There it was, in 'black and white' a story about how 15,000 aviators in the USA, are making their voice heard in their quest for allowing a class of recreation pilots to fly using the requirements of their Driver's Licence.

Now, of course I realise that CASA is also adopting this new approach for some recreational pilots, but the following para. caught my attention.....

"For decades the FAA (USA) has attempted to ensure we are fit to fly through regulation, but it has done almost nothing about aeromedical education.
We, and 15,000 of you, are now asking the FAA to reverse that situation.

At EAA we know safety comes through education, not regulation."

The article finishes with "Thanks to all of you who became involved.
Educate, don't regulate, lets go aviate."

Those words - "Educate, don't Regulate..."

Reminds me of the good old McArthur Job style of reporting air safety items re accidents / incidents. The style was always to 'educate' so that we, the reader, don't make the same mistake.
Now, the 'tone' seems to have changed considerably...

And, for some of us anyway, in those 'good old days' the various Examiners of Airmen and the like, who would take someone 'aside' at the Bar on a Friday night, with "I wanna see you"....and 'Educate' them, and...be friends to be treated with RESPECT after....

The response / effect was usually immediate and complete.

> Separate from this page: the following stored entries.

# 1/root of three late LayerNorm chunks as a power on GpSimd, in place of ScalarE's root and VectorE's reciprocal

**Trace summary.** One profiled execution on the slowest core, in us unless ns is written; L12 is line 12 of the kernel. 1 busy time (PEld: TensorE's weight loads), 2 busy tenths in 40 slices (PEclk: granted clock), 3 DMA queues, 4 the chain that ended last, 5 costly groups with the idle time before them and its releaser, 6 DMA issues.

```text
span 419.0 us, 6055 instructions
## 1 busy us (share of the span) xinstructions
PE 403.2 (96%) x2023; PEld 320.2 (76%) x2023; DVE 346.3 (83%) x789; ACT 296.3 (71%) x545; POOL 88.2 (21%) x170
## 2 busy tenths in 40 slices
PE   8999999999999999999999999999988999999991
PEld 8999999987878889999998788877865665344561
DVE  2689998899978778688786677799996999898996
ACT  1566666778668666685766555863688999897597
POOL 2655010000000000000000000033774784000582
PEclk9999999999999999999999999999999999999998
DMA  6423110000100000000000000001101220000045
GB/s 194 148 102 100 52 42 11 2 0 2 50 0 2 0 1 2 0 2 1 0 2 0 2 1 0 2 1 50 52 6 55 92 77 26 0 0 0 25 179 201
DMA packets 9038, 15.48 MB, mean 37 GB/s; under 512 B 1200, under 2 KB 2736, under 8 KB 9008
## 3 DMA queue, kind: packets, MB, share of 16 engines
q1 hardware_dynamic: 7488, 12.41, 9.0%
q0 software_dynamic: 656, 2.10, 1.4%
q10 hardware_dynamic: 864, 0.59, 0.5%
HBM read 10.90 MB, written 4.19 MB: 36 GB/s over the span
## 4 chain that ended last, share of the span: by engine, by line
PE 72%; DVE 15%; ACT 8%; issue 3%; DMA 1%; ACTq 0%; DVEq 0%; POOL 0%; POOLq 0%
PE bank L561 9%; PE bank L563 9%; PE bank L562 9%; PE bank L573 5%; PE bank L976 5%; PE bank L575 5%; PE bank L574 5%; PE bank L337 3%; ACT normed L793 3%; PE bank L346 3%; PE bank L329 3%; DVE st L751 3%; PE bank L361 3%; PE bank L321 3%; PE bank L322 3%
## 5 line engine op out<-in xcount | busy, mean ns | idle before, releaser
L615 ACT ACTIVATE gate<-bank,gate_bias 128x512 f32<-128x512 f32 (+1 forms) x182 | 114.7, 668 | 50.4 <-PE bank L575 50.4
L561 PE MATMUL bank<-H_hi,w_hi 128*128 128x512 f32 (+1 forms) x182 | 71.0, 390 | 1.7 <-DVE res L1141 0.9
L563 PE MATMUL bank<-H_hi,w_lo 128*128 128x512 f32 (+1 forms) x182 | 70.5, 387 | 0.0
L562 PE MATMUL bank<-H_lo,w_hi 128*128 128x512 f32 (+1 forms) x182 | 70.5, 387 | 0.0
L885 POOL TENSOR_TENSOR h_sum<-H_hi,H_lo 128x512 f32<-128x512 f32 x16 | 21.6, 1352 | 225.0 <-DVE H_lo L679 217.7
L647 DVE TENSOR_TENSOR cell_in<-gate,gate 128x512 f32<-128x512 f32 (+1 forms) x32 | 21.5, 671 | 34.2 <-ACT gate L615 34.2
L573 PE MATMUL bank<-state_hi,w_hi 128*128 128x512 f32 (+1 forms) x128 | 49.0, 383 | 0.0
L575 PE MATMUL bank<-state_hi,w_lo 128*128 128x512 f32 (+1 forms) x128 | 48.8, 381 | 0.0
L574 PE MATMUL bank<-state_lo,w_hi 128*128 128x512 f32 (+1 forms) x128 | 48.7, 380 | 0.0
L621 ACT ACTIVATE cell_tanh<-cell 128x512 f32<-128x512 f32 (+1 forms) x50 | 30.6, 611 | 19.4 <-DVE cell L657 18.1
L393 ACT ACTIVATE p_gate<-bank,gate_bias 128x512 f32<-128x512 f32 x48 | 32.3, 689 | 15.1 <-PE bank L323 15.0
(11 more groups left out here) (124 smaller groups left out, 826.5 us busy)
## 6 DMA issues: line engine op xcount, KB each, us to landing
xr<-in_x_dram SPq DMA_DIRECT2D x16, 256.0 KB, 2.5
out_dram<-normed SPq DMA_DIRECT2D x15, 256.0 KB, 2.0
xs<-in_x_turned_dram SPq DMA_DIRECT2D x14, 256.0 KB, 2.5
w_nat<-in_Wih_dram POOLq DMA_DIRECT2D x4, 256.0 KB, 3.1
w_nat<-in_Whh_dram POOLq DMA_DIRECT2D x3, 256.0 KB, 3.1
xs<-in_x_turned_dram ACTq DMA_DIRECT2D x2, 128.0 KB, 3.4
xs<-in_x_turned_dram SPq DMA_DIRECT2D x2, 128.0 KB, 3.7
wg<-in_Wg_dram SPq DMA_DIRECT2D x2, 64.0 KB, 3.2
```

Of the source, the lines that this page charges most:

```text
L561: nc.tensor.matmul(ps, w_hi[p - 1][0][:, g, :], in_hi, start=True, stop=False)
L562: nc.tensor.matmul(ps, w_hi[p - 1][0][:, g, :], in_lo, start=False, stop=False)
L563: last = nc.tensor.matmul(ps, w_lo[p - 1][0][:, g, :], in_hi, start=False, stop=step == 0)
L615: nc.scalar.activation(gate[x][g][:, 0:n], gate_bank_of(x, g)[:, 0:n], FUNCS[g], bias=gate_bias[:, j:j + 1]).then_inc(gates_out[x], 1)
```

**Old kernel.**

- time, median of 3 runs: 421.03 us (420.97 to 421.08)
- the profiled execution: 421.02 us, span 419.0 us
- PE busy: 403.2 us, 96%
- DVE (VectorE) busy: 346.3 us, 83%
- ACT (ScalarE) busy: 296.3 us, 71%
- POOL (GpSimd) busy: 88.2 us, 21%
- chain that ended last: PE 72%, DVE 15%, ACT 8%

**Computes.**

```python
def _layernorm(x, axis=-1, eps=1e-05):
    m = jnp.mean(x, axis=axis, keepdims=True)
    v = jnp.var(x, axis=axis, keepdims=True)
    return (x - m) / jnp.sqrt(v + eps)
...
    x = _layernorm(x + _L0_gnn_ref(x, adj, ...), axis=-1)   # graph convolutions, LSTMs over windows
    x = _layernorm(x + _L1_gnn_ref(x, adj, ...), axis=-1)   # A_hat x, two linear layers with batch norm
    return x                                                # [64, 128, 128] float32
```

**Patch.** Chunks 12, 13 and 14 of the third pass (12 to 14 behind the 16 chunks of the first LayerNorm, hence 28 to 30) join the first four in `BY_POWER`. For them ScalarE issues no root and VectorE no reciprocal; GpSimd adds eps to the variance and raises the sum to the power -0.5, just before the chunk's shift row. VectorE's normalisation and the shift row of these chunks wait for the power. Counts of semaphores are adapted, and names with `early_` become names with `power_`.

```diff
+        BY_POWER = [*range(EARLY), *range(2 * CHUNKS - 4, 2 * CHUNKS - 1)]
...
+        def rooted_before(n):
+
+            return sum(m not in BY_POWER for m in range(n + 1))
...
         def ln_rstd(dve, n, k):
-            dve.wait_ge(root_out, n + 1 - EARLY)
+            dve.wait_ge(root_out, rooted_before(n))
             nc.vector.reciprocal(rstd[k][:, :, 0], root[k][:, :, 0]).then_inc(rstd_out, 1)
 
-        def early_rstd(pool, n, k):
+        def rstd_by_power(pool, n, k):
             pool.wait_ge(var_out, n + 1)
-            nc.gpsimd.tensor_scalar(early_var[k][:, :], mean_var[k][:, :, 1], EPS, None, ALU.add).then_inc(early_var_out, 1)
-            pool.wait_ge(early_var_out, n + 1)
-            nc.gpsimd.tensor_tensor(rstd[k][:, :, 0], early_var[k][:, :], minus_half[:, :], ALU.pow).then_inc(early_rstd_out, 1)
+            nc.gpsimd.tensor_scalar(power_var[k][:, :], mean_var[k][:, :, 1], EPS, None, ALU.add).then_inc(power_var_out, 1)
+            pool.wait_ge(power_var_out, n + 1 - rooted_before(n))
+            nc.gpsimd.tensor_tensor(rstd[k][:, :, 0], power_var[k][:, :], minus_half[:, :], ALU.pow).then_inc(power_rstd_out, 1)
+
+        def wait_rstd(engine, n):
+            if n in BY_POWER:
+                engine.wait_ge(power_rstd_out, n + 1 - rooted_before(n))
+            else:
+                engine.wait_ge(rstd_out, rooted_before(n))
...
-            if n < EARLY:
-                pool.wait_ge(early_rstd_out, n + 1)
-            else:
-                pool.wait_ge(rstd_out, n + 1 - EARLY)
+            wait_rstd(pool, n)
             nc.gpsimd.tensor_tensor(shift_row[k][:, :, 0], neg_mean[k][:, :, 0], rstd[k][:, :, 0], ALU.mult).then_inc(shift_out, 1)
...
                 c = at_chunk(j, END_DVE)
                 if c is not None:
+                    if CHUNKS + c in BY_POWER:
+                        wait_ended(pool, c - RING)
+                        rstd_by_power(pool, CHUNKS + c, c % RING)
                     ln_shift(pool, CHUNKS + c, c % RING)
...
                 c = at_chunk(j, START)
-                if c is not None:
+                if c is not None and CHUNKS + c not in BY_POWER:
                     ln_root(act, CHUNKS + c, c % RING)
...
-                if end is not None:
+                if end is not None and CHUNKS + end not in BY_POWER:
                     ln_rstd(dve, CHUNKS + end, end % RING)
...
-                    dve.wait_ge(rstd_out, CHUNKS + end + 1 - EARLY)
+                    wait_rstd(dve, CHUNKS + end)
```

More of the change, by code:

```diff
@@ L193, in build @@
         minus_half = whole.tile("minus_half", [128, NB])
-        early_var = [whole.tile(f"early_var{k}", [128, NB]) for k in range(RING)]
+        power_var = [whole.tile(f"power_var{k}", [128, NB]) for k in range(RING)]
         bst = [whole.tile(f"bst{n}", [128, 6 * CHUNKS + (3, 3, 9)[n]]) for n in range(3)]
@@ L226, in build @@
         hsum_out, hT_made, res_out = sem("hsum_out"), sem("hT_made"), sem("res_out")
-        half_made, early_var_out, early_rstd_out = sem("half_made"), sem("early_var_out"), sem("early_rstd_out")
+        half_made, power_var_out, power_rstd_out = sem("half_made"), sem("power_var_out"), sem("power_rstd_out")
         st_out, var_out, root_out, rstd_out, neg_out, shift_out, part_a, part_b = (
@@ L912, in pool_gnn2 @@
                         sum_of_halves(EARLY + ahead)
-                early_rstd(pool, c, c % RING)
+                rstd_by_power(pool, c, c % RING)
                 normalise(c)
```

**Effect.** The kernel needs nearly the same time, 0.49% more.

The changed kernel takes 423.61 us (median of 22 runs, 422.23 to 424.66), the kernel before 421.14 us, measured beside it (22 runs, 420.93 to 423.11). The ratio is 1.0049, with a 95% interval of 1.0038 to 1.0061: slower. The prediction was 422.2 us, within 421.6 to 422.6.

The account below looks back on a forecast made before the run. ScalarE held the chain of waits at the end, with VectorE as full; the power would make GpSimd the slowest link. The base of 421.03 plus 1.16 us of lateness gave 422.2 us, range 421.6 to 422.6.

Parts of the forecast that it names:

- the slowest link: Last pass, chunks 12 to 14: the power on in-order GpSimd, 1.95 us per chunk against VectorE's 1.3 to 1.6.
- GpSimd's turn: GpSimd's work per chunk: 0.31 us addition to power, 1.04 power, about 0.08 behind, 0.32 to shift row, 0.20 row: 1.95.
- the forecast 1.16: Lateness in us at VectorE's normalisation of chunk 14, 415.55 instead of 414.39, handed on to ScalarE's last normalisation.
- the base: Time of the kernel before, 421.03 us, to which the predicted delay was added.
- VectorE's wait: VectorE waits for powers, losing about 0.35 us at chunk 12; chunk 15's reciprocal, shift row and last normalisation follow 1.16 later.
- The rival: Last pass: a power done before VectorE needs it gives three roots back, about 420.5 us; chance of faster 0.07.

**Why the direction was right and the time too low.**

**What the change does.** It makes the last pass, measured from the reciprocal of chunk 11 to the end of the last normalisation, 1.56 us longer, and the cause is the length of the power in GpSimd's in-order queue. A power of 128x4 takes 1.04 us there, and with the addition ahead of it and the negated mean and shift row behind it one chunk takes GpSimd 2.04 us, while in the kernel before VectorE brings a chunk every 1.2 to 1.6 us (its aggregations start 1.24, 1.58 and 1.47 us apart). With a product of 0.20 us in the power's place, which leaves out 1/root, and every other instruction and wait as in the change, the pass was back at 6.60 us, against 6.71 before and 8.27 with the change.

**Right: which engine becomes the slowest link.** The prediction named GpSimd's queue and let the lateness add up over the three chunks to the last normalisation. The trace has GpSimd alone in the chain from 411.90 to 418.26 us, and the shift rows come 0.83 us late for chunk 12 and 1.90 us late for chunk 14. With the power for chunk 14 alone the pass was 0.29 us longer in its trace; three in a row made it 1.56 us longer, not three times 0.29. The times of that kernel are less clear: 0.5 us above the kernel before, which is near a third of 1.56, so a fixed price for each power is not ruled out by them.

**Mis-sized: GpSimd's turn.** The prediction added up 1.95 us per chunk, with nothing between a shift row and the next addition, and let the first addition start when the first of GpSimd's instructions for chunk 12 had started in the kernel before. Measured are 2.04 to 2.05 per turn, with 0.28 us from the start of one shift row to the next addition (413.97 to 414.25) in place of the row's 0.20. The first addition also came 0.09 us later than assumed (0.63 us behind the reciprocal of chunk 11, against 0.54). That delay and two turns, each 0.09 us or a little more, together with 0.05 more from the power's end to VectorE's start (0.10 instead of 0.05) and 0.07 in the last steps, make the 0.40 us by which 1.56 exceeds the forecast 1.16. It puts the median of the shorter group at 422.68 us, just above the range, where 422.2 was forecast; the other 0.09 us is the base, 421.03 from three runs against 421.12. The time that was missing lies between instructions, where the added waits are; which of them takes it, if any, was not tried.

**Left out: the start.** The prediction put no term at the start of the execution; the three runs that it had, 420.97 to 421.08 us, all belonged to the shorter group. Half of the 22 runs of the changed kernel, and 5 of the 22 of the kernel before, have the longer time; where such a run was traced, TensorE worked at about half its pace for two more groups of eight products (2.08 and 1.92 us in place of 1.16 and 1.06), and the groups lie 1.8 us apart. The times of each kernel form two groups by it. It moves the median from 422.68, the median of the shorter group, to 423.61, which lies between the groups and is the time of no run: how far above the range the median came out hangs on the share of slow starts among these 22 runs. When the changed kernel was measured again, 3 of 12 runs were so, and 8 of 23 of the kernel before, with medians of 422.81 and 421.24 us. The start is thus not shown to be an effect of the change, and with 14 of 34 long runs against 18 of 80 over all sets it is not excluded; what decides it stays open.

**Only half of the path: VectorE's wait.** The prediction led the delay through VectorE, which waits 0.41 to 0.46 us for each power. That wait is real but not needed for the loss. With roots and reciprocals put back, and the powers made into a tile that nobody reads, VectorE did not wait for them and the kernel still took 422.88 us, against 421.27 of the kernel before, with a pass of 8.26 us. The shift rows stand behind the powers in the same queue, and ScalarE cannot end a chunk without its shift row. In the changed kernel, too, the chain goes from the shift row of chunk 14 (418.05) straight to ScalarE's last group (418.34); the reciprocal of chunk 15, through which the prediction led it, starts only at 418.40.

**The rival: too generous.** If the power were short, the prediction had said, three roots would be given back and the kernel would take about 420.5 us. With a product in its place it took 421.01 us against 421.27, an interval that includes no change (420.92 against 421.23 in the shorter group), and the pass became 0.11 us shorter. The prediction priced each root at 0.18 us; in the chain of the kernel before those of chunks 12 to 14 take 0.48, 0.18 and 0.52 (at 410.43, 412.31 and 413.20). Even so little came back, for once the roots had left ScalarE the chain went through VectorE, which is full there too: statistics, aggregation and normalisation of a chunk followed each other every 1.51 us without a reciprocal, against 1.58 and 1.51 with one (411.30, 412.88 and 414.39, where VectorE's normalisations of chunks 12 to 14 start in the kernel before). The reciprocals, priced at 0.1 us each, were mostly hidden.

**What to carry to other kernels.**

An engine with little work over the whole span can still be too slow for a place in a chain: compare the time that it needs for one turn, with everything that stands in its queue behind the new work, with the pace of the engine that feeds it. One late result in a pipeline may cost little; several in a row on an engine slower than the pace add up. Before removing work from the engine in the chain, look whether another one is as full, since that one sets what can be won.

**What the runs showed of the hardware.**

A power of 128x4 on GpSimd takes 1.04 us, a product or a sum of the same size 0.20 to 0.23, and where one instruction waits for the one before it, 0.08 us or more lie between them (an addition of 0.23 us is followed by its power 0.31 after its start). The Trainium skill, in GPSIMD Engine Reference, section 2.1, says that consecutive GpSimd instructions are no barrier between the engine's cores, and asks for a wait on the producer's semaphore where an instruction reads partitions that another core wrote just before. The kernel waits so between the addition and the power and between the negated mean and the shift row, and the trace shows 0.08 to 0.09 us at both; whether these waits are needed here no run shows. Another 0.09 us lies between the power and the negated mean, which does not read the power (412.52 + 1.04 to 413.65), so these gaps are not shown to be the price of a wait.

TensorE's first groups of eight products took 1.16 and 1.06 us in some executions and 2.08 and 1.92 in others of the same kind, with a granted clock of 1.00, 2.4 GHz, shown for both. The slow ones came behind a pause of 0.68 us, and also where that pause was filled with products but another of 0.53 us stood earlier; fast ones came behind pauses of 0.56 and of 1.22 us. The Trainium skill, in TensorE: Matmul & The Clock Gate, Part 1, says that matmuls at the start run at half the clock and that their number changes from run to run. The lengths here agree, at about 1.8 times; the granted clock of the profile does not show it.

"I Learned About Flying From That" was a phrase oft repeated....and the subject of many articles in many Flight Magazines.

It is acknowledged that 'Regulation' is also required for Legal Reasons to keep Our Industry in line with the Law.

However, IF I live long enough, under the current 'system' of almost everything being a 'Criminal Offence, xxPenalty Units', it is very likely that I shall die a 'Hardened Criminal' in the pursuit of my favourite pastime.

I wonder which was / is the MORE EFFECTIVE method..??

I have to say, I've 'been educated' a couple of times by 'Learned Gentlemen',
early in my Flying Career, and I can tell you....IT WORKED!!

Food for Thought....:ok:

(I do wonder IF anybody at CASA ever reads these articles, and thinks...'That's a better way of doing things'...)

Happy Landings:ok:

Jabawocky
20th Sep 2012, 10:16
At EAA we know safety comes through education, not regulation."

What have I been saying over and over and over..... :D

Jack Ranga
20th Sep 2012, 11:04
We can also extend this to the Sydney skydive thread, now, a couple of pruners have advised me I have 'a way with words' :} So I'm going to have a crack!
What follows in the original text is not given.